Впрочем, как мы теперь знаем, недоумение — не то состояние, которое мы любим и готовы терпеть бесконечно долго. Мозг быстро включится в работу и, желая избавить нас от пугающей неопределённости, заретуширует любую возникшую неясность: слушая собеседника и объективно не понимая его, мы способны внутри своей собственной головы так подрихтовать его спич, что нам всё становится «ясно и понятно». На поверку такое «взаимопонимание», конечно, яйца выеденного не стоит, потому что говорили нам то, что вызвало в нас недоумение, а не то, что мы затем «поняли». Как-то так… И вот сидит начальник напротив тебя и чеканит, едва сдерживая благородное негодование: «Я, что, непонятно говорю?.. Я же, кажется, русским языком объяснял? А вы с упорством, достойного лучшего применения, делаете то, о чём вас не просят! Издеваетесь, господа хорошие?!» Ну и дальше про начальственную «любовь», о которой мы уже упоминали.
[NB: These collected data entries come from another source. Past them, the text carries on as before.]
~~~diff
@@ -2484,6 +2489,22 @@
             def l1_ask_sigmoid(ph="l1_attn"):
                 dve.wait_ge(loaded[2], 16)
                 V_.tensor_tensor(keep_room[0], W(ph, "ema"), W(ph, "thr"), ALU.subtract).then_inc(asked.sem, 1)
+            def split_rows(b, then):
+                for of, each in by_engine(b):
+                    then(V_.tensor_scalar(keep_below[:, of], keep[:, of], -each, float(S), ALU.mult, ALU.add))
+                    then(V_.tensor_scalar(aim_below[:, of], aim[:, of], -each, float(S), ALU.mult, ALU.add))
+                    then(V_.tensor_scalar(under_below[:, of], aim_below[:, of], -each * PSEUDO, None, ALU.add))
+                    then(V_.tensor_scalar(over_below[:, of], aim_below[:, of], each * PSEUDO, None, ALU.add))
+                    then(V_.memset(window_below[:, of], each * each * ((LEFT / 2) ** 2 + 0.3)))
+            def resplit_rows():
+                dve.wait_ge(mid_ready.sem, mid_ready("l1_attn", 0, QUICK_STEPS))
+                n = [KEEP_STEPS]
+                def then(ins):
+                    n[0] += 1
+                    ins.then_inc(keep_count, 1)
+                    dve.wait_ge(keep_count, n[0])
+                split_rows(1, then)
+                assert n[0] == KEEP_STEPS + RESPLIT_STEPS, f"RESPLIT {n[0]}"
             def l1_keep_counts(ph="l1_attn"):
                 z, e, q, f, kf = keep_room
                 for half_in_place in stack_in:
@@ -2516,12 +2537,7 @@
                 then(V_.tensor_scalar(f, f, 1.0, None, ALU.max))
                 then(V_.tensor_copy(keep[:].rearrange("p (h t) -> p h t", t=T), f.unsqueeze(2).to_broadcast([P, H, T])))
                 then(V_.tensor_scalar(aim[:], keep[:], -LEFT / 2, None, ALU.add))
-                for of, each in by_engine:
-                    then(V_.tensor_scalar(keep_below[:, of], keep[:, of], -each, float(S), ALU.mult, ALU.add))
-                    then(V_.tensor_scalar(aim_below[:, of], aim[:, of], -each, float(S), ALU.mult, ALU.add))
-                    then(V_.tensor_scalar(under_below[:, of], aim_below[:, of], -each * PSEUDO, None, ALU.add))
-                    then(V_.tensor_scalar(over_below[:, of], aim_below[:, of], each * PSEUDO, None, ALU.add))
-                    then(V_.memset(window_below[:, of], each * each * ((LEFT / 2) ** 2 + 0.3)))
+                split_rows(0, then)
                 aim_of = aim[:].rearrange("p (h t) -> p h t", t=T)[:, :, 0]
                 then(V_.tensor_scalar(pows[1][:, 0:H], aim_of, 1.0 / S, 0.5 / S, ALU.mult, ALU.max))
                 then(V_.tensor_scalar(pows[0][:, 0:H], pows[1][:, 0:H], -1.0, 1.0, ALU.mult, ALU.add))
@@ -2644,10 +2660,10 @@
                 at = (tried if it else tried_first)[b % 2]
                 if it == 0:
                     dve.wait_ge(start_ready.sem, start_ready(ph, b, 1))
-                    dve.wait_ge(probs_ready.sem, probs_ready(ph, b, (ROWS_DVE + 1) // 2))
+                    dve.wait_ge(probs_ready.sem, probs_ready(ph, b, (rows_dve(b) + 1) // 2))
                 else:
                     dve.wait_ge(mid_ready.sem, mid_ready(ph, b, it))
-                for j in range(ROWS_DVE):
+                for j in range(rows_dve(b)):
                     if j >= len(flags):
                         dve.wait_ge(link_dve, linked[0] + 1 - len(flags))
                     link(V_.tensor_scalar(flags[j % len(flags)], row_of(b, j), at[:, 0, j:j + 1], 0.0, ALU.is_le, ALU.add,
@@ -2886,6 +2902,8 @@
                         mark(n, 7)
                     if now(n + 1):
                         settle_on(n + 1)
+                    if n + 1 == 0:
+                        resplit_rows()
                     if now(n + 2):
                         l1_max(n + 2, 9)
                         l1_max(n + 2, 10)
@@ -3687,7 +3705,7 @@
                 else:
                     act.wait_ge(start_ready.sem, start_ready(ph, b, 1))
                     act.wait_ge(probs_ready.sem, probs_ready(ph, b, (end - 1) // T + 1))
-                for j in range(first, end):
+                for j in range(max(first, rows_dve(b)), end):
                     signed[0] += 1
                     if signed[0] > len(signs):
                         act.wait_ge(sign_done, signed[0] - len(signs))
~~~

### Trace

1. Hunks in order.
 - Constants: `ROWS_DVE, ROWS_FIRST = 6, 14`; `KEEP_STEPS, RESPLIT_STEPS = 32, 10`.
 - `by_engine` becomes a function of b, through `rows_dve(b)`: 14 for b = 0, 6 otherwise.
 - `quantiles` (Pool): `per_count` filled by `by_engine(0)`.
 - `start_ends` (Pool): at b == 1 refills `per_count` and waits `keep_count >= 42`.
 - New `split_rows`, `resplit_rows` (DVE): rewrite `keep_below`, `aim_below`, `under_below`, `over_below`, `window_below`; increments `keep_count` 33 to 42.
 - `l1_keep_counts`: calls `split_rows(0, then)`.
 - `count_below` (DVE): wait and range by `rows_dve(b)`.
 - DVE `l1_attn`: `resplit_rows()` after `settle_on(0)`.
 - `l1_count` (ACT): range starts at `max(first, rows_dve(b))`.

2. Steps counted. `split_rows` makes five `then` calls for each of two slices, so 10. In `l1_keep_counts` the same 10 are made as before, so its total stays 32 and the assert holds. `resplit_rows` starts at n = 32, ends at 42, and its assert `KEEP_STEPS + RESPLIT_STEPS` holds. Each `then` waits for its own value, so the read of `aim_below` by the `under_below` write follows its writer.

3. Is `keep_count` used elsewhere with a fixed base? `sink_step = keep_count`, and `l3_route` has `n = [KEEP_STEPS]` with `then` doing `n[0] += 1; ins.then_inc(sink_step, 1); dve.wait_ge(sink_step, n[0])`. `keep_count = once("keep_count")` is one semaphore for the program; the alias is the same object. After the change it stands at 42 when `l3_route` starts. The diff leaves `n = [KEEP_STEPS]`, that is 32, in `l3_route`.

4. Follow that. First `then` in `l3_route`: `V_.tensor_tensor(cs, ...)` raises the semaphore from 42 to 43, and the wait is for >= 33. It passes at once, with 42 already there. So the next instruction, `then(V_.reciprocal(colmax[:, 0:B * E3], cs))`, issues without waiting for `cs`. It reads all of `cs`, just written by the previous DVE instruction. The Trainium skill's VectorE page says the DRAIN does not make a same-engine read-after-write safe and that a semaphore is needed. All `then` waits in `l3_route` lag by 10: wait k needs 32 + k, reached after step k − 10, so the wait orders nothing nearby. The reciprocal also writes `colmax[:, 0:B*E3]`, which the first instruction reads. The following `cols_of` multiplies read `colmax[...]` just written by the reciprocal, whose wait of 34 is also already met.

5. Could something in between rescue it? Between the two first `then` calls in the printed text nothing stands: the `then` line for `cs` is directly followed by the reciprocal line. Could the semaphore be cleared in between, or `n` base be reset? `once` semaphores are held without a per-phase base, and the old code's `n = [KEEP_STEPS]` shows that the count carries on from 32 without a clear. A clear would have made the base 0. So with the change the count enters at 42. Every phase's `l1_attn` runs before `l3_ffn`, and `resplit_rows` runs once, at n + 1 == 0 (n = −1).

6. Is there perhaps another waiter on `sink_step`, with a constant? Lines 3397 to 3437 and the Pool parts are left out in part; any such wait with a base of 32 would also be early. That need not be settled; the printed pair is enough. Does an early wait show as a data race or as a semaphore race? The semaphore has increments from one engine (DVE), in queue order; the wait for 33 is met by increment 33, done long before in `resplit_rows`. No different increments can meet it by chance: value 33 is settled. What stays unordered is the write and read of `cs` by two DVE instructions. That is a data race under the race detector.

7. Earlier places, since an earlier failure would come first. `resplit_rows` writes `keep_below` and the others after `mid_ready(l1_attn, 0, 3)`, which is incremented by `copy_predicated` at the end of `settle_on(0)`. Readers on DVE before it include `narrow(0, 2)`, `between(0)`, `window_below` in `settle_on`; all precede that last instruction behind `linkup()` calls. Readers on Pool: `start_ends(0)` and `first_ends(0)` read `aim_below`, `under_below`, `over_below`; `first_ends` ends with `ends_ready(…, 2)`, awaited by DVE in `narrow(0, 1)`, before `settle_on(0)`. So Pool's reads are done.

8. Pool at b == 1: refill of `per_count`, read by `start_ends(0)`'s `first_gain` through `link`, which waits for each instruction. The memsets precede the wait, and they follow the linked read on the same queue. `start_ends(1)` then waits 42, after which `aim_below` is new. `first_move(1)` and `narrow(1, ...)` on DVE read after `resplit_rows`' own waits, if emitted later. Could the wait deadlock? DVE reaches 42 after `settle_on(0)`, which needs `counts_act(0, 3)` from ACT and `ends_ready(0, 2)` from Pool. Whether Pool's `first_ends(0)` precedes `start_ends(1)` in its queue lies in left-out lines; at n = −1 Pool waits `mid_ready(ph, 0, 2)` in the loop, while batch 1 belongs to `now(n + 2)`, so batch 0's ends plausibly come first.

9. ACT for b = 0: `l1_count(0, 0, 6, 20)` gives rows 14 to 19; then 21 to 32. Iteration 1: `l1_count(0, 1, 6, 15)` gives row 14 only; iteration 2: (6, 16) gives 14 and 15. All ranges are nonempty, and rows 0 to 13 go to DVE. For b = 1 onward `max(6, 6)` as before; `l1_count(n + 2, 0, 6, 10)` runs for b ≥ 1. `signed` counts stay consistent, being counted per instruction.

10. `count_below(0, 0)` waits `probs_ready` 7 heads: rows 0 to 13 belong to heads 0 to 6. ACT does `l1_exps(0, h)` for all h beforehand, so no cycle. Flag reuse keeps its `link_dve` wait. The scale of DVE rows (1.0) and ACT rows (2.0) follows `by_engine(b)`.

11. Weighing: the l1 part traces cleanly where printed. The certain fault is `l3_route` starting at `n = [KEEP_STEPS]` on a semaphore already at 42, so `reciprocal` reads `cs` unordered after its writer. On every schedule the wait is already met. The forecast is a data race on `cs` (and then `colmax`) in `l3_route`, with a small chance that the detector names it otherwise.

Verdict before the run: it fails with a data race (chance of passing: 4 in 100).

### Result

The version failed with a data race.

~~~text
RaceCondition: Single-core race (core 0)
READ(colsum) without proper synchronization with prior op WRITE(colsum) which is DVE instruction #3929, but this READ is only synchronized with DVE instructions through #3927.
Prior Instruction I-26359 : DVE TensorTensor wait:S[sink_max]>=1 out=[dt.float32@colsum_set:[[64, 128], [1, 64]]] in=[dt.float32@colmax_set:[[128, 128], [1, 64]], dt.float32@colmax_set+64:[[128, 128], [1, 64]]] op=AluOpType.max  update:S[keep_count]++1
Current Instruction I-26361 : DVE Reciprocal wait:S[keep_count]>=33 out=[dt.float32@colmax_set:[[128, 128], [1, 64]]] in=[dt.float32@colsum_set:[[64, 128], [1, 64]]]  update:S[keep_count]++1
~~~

Догадываюсь, что все эти мои рассуждения о несостоятельности «взаимопонимания» (невозможности «передачи смысла сообщения» от человека к человеку в привычном для нас формате общения) кому-то могут показаться, мягко говоря, надуманными и странными. Согласен, я и сам-то всё это с трудом понимаю — опыт, как кажется, говорит об обратном. Но ещё бы, на то она и
Признавая концепции Льва Семёновича Выготского, а также его соратника и ученика Александра Романовича Лурии о «внутреннем слове», об «индивидуальных смыслах» и «личностных значениях», лингвисты вместе с тем настаивают на наличии принципиальной стабильности в отношениях между знаками и значениями, считая эту стабильность правилом, а остальные ситуации — просто досадными исключениями. Мол, слова все-таки обозначают то, что они обозначают, и было бы странно думать иначе. Странно, согласен. Но давайте попробуем…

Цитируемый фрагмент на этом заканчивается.